Чавадзе больше тянуть «кота за хвост» не стал и за-полнил все три экземпляра протокола задержания. Почерк у него был на удивление разборчивый и аккуратный — вот тебе и водила! — кроме того, чувствовалось, что с русской грамматикой он в школьные годы дружил: текст был без ошибок.
Через полчаса подъехал сам заведующий юридической консультацией — Радкевич Станислав Дмитриевич, старый знакомый не только Паромова, но и всего следственного отделения шестого отдела милиции. Когда-то давным-давно, так давно, что уже и сам о том забыл, он работал в органах милиции и даже был начальником отдела милиции, но потом судьба сделала очередной зигзаг, и он сменил милицейский мундир на костюм преуспевающего адвоката. В то время адвокатов было еще не так много, как их стало впоследствии, и большинство из них — это бывшие сотрудники милиции и прокуратуры.
Смена работы некоим образом не повлияла на его доброе отношение к следователям милиции, хотя свои профессиональные обязанности он исполнял со знанием дела и скрупулезно до педантичности. Он не уподоблялся некоторым «продвинутым» адвокатам, устраивавшим в присутствии своего клиента шумный конфликт со следователем, чтобы показать, как яро защищает интересы клиента, а потом наедине со следователем конфузливо говорившим, что «работа такая, надо как-то гонорар отрабатывать» и просившим следователя на него не обижаться. Таких адвокатов, ставивших целью урвать как можно больше с подвер-нувшегося клиента, он и сам, мягко говоря, недолюбли-вал.
Седой, в очках, с интеллигентной застенчивой улыбкой серых вдумчивых глаз, он не только был корректен с клиентами и следователем, но и внушал обеим сторонам доверие и расположение. Оплата его услуг была самой умеренной не только в его собственной консультации, но, по-видимому, и во всем городе Курске. Паромов не раз замечал, как он конфузился, когда клиент в присутствии следователя заводил разговор об оплате. Тут уже молодые, только что вставшие на стезю адвокатуры, защитнички, мало что смыслившие в своей профессиональной деятельности, не конфузились, «заламывая» суммы даже тогда, когда их клиенту больше условного срока ничего не грозило, а он стеснялся.
— Ну, что у нас? — поздоровавшись, спросил Радкевич.
— Мошенничество, как и говорил по телефону. Сто сорок седьмая, часть третья…
— Допрошен?
— В качестве свидетеля.
— Показания дает?
— Давал.
— Вину признает?
— Сказки рассказывает…
— Понятно… Побеседую наедине?
— Да ради бога, только смотрите, чтобы сдуру в окно не сиганул.
— Буйный что ли?
— Вроде нет, но мало ли психов на белом свете?
— Всяких хватает, — согласился адвокат. — А где его данные?

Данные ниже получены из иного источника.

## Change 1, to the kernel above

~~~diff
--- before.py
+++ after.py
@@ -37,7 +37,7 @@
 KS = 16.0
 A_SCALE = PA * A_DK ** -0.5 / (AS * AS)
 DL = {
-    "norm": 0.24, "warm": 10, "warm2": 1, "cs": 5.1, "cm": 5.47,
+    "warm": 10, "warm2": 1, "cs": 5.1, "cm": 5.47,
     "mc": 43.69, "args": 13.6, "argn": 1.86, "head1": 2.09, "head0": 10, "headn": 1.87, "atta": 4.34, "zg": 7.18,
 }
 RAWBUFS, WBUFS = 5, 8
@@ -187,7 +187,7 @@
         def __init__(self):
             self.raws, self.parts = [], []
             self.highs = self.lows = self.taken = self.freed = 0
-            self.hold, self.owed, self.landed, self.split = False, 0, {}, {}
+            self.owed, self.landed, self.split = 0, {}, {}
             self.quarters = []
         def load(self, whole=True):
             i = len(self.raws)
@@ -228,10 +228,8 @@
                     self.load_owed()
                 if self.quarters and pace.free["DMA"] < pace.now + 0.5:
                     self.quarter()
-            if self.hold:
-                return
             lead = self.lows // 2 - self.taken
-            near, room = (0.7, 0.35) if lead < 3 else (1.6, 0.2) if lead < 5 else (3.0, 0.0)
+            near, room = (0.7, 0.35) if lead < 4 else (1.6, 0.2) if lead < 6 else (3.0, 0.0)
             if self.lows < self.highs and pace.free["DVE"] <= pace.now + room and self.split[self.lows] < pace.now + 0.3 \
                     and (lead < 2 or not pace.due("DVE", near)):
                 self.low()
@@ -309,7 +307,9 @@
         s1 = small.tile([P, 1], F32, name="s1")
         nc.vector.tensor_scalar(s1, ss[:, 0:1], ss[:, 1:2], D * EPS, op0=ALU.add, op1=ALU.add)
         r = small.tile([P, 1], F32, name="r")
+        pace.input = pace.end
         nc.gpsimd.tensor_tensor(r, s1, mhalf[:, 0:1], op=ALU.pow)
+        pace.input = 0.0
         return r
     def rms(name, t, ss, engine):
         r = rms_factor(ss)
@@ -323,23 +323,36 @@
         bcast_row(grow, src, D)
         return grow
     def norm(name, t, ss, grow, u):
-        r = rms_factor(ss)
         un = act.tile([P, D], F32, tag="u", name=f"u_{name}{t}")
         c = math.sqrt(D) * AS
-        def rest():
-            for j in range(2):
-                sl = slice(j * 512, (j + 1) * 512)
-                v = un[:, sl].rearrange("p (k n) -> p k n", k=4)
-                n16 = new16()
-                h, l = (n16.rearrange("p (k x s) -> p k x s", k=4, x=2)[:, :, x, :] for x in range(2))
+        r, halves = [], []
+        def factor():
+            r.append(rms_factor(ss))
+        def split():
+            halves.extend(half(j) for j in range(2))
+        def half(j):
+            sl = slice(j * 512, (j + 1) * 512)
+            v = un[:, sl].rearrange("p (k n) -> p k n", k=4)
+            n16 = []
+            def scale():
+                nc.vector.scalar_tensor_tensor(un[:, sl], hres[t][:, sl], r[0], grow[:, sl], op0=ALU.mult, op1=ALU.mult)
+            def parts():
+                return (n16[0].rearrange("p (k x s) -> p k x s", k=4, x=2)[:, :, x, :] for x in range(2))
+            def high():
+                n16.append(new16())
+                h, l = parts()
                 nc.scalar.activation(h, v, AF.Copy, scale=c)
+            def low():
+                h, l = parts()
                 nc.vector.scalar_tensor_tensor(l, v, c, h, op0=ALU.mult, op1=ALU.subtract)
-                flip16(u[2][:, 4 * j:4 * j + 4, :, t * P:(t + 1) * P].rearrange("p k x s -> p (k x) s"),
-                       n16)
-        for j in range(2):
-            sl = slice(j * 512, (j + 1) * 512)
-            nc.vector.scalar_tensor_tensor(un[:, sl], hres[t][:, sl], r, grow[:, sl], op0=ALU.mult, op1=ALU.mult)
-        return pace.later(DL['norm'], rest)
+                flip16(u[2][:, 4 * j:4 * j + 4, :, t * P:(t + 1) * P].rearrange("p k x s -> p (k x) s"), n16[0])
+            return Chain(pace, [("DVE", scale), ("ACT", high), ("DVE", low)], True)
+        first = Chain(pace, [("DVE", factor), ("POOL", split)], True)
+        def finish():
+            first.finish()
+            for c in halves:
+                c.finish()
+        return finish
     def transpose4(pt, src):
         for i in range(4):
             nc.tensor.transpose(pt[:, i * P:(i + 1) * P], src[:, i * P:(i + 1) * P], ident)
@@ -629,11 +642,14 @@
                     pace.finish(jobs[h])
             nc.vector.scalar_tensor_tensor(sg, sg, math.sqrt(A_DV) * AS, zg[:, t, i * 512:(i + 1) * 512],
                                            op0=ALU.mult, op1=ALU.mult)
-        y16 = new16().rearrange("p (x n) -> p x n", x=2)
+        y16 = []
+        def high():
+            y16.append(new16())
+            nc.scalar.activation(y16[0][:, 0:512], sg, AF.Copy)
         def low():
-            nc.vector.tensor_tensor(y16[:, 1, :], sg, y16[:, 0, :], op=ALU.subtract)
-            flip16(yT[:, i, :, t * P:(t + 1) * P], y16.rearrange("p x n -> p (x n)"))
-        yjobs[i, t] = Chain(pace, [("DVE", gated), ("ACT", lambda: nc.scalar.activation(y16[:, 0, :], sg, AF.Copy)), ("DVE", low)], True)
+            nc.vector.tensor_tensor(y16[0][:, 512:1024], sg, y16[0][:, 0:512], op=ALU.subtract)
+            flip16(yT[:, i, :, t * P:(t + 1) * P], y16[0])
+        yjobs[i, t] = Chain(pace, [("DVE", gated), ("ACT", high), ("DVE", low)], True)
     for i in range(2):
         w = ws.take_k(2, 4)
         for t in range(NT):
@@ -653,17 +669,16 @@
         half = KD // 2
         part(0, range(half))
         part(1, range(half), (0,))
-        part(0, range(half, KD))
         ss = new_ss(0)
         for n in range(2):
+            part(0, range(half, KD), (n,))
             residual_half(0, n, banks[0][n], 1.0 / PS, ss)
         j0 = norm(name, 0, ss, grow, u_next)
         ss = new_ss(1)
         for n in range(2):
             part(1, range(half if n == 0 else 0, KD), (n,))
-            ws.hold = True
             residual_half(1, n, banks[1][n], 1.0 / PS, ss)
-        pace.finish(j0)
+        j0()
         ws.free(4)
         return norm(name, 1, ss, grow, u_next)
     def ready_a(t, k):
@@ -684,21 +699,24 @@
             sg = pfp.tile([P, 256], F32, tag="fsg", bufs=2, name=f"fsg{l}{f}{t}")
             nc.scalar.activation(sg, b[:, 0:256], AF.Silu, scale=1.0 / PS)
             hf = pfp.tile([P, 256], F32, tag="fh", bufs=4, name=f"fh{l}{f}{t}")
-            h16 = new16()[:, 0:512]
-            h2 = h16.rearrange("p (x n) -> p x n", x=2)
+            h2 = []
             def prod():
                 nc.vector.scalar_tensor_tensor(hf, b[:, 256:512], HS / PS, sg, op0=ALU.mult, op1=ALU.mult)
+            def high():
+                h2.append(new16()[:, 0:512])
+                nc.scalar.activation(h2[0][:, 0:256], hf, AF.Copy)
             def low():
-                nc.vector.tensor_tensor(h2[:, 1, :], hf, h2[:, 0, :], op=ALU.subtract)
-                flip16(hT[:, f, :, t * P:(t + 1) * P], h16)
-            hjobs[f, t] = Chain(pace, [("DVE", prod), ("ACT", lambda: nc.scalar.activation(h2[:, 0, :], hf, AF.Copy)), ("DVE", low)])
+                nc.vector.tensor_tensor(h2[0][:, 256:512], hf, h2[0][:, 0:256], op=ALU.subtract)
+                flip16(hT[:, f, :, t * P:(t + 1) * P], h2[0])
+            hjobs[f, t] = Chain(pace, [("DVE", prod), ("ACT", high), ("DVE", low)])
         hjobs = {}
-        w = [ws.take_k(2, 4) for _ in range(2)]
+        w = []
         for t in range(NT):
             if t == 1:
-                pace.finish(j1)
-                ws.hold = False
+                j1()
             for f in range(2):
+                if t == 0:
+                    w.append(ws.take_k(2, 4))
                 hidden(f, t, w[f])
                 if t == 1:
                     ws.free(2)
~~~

— В протоколе задержания все указано.
Паромов передал Радкевичу протокол задержания подозреваемого Чавадзе, и тот стал его изучать.
— Грузин?
— Грузин.
— Русским владеет.
— Да. Кажется, не хуже нас с вами… Свое желание иметь адвоката написал без ошибок, что у чистокровных русаков не всегда получается.
— Родственники имеются?
— Жена, дети…
— Это не та женщина, что у вас в фойе сидит?
— Она самая.
— О задержании мужа знает?
— Знает. Я предупредил.
— Как считаешь, оплатят труды адвоката, или опять по сорок девятой корячится?.. Статья-то тяжелая.
— Кто их знает…
— Ладно, вызывай.
Паромов поднял трубку телефона связи с дежурной частью:
— Приведите ко мне Чавадзе.
Радкевич с клиентом беседовал один на один пяток минут, потом сказал следователю, что клиент его воспользуется статьей 51 Конституции РФ и от дачи показаний пока воздержится.
— Хорошо, — пожал плечами Паромов. — Как говорится, дело хозяйское… Только необходимые формальности соблюдем: бланк протокола заполним, да пяток вопросов для порядка зададим. В суде требуют, чтобы следователь «пытался» у подозреваемого или обвиняемого в любом случае обстоятельства по делу выяснить.
— Понимаю… Хотя Конституция в данном случае прямо гласит…
— Конституция, конечно, гласит прямо, но судьи смотрят криво… Конституция, конечно, основной закон, но стало часто в суде звучать из уст подсудимых, возможно и по научению некоторых адвокатов, — усмехнулся Паромов, бросив быстрый взгляд в сторону Радкевича, — что следователь специально не дал им возможность дать показания. Прошу извинения за тавтологию.